The duration varies based on the type of asset:

  • For listed securities, units of UTI, equity-oriented funds, and zero-coupon bonds, if they are held for not more than 12 months, the STCG is levied. Otherwise, LTCG is levied.

  • Shares of unlisted companies and immovable property (land/building) held for not more than 24 months attract the STCG. Otherwise, the LTCG is applicable.

  • For all other assets, the time period of holding for STGC is up to 36 months.

Apart from the time period, the current legal framework for capital gains tax has different tax rates and different parameters to compute the gains depending on the nature of capital asset.

Tax rates on capital gains RImage courtesy: Moneycontrol

The need for change

Lokesh Shah, Partner at IndusLaw explains the problem arising out of this complexity. He said that based on the abovementioned factors, the rate of capital gains tax applicable on a transaction can range from 10 per cent to 40 per cent.

“Approximately 17 per cent of Indian households invest in stock markets […] For them, understanding the effect of each of these factors is crucial. However, given the complex nature of the framework, it becomes extremely difficult for a common shareholder to make rationalised decisions.”
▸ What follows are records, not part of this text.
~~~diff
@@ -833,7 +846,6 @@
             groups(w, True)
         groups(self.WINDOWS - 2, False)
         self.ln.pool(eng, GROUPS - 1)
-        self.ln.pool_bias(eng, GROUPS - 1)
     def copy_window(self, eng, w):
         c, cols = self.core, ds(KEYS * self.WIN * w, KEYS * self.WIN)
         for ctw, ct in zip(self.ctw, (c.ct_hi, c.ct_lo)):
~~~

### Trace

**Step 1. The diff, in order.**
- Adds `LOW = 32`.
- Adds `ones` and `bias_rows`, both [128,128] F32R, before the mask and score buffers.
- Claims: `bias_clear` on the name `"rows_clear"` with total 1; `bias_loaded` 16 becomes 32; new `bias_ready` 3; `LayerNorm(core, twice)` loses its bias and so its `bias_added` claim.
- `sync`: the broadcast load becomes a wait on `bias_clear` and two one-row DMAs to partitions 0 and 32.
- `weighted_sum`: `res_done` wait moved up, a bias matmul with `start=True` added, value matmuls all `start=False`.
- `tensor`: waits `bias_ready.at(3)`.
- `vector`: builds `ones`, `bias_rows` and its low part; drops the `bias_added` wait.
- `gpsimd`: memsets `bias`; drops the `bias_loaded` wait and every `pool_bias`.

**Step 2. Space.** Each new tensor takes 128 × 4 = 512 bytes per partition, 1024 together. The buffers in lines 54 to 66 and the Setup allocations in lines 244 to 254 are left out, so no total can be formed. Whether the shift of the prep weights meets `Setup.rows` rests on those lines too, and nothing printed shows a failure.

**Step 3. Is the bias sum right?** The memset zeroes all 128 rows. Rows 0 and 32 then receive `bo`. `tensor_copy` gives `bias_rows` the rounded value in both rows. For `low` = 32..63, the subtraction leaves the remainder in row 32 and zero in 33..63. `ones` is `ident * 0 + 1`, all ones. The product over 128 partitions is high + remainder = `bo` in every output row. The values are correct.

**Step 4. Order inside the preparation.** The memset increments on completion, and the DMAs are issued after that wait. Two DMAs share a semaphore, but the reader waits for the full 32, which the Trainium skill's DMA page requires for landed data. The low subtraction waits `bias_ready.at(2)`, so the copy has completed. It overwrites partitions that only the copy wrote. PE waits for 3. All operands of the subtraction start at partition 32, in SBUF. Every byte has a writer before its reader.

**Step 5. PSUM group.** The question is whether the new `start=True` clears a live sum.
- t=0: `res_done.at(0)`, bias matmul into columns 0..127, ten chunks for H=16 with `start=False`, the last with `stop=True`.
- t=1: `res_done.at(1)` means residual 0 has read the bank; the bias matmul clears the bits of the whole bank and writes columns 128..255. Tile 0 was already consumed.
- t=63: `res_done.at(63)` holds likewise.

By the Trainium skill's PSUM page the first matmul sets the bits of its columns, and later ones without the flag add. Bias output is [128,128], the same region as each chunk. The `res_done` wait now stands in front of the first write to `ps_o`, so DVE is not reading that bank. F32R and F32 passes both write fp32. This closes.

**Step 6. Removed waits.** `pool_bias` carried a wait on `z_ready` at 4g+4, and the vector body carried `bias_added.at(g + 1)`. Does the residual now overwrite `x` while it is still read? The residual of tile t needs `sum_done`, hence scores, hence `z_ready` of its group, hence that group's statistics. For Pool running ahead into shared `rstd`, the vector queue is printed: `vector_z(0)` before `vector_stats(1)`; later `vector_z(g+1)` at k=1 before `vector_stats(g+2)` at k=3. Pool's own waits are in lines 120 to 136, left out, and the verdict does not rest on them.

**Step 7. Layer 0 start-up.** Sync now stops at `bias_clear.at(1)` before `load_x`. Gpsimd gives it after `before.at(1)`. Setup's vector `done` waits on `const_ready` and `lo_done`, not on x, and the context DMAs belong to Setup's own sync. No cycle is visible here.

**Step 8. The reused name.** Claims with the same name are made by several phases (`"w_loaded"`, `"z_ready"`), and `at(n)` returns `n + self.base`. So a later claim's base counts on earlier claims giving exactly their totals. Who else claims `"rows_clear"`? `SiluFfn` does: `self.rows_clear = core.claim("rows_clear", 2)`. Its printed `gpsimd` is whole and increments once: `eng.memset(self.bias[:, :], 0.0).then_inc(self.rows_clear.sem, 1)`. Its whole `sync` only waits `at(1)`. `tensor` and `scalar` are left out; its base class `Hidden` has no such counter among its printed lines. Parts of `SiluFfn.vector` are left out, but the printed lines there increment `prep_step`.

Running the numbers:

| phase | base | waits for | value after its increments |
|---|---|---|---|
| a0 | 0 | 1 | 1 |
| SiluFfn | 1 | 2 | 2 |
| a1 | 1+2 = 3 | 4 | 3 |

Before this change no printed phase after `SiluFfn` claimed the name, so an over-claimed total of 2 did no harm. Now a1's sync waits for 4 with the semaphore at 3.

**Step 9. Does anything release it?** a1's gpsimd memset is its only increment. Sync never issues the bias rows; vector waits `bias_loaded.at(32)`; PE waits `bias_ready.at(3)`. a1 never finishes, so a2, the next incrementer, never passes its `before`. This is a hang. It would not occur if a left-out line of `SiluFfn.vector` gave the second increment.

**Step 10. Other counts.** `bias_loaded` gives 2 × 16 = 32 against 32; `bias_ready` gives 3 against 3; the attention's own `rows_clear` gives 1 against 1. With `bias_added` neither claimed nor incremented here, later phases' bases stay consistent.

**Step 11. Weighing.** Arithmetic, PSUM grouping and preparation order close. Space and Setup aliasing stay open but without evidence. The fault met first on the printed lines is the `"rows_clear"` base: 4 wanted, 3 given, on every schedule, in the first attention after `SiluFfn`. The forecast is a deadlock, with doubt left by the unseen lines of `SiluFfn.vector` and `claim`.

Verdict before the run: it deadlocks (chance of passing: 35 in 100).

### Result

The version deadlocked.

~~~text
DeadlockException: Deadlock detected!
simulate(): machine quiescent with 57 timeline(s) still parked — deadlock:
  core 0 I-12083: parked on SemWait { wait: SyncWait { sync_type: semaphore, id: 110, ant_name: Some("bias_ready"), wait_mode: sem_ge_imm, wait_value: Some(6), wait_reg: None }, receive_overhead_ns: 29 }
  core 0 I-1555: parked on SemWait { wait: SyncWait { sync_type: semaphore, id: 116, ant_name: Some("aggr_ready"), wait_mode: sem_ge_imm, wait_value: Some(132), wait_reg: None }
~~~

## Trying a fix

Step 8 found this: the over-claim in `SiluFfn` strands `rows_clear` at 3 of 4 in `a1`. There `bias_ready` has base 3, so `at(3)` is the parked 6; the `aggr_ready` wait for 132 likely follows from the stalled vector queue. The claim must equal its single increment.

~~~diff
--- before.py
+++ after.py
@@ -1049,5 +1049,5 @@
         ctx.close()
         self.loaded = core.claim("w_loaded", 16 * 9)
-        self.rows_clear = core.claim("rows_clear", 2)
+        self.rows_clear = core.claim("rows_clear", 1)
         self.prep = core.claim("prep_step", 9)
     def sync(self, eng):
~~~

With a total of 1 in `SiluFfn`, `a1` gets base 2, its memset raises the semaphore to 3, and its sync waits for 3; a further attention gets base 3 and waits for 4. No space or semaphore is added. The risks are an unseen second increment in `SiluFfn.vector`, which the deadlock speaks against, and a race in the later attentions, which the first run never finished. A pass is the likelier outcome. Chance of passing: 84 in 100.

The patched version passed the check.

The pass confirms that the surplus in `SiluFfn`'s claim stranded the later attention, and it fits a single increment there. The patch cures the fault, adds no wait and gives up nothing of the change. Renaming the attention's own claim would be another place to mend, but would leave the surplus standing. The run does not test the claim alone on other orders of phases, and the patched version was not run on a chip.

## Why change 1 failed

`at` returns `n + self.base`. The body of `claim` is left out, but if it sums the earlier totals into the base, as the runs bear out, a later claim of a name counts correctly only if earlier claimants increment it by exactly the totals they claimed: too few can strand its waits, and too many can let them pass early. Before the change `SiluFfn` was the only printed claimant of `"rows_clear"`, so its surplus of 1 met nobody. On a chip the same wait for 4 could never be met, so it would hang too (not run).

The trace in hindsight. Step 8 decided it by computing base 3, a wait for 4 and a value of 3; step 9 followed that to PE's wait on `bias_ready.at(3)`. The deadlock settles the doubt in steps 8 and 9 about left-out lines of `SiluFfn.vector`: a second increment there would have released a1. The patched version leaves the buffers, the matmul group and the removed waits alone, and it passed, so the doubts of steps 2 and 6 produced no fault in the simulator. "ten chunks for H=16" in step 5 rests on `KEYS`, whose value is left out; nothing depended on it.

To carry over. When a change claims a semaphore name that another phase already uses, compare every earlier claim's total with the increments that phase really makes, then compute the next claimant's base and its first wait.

Sumit Singhania, Partner at Deloitte India, said “Budget this year could be an opportunity for the government to make our capital gains tax structure a lot simplified and yet progressive.”

He mentioned the need to minimise tax arbitrage across financial asset classes. Tax arbitrage refers to exploiting differences in tax rates or treatment across different financial instruments, jurisdictions, or entities to minimise the overall tax liability.

“For instance, there is little merit in having a higher capital gains tax rate for residents on unlisted long-term equity (even with indexation benefit), whereas gains on listed shares are taxed at a lower rate of 10 per cent. The period for holding a financial asset to qualify for long-term classification should be uniformly provided for as 12 months,” Singhania added.

The indexation benefit allows taxpayers to adjust the purchase price of certain capital assets for inflation, thereby reducing their capital gains tax liability.

Will capital gains tax for stocks, real estate change

Moneycontrol cited experts as saying that rationalising and standardising the capital gains regime to streamline the holding period, uniformity in long-term/short-term rates across asset classes, and a change in the base year for indexation for long-term capital gains would benefit the investor community.

Regarding simplification, the real estate sector is reportedly likely to see a positive change in the capital gains tax structure.

Real estate taxIndia’s real estate sector is expecting positive changes to the capital gains tax regime. PTI

To bring uniformity to capital gains tax, the Centre is contemplating a revision in the holding period for immovable assets such as real estate, The Economic Times had reported recently. Currently, profits from real estate sales held for less than 24 months are treated as short-term capital gains, contrasting with the 12-month threshold for listed equities and equity mutual funds.

The proposed change would categorises property held for more than 12 months as a long-term asset, bringing it in line with equity investments. However, this adjustment is not expected to change the current tax rates for short-term and long-term capital gains.

“The proposal aims to standardise the holding period without immediate tax rate adjustments, possibly revisiting the capital gains tax regime in more detail after broader consultations,” the report quoted a source as saying.

JM Financial, in a recent report, also pointed out that, for the real estate sector, they anticipate that capital gains taxation for Real Estate Investment Trust (REIT) units will be brought par with equity shares.

However, in the same report, the brokerage house mentioned capital market participants are concerned on the likelihood of announcement of higher capital gains tax. The asset management sector was expecting long-term capital gains tax on stocks to be raised from 10 per cent. However, the noise around this has died down, and therefore, it may not happen.